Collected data
Start of Block

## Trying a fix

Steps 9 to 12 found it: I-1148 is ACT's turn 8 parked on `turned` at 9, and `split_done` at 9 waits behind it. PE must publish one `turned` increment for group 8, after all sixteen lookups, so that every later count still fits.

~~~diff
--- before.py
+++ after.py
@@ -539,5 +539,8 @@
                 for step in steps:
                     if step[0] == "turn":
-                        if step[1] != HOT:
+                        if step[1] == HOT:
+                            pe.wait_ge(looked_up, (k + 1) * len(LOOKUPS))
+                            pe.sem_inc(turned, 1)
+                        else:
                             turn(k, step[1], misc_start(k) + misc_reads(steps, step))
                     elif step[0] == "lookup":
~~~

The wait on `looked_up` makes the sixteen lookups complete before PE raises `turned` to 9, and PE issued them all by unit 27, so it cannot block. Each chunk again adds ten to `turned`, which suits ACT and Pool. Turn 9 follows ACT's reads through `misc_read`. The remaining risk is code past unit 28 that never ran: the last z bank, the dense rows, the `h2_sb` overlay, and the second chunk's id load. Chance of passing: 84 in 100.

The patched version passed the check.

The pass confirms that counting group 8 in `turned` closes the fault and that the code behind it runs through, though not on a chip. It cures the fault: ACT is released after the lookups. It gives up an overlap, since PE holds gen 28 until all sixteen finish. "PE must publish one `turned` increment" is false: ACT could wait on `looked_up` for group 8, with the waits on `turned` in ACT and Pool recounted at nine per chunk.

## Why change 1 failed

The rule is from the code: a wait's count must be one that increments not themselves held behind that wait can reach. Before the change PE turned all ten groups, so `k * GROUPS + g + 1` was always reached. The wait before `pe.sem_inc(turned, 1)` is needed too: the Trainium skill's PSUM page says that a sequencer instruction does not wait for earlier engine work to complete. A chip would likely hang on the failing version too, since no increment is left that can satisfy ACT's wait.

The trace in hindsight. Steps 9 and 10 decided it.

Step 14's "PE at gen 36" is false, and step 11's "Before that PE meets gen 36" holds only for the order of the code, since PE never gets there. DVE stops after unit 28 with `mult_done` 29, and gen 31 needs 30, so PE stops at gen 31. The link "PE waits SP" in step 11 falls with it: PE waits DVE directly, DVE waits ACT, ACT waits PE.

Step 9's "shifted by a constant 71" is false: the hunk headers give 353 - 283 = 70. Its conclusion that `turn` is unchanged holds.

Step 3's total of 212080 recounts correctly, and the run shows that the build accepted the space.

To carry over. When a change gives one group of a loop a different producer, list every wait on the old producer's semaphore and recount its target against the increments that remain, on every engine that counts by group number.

End of Block

#### [TASK REQUIREMENTS]
From the data above, reproduce word for word the lines running from the line with "## Why change 1 failed" to the line with "Step 3's total", ends included.

#### [YOUR RESPONSE]
## Why change 1 failed

The rule is from the code: a wait's count must be one that increments not themselves held behind that wait can reach. Before the change PE turned all ten groups, so `k * GROUPS + g + 1` was always reached. The wait before `pe.sem_inc(turned, 1)` is needed too: the Trainium skill's PSUM page says that a sequencer instruction does not wait for earlier engine work to complete. A chip would likely hang on the failing version too, since no increment is left that can satisfy ACT's wait.

The trace in hindsight. Steps 9 and 10 decided it.

Step 14's "PE at gen 36" is false, and step 11's "Before that PE meets gen 36" holds only for the order of the code, since PE never gets there. DVE stops after unit 28 with `mult_done` 29, and gen 31 needs 30, so PE stops at gen 31. The link "PE waits SP" in step 11 falls with it: PE waits DVE directly, DVE waits ACT, ACT waits PE.

Step 9's "shifted by a constant 71" is false: the hunk headers give 353 - 283 = 70. Its conclusion that `turn` is unchanged holds.

Step 3's total of 212080 recounts correctly, and the run shows that the build accepted the space.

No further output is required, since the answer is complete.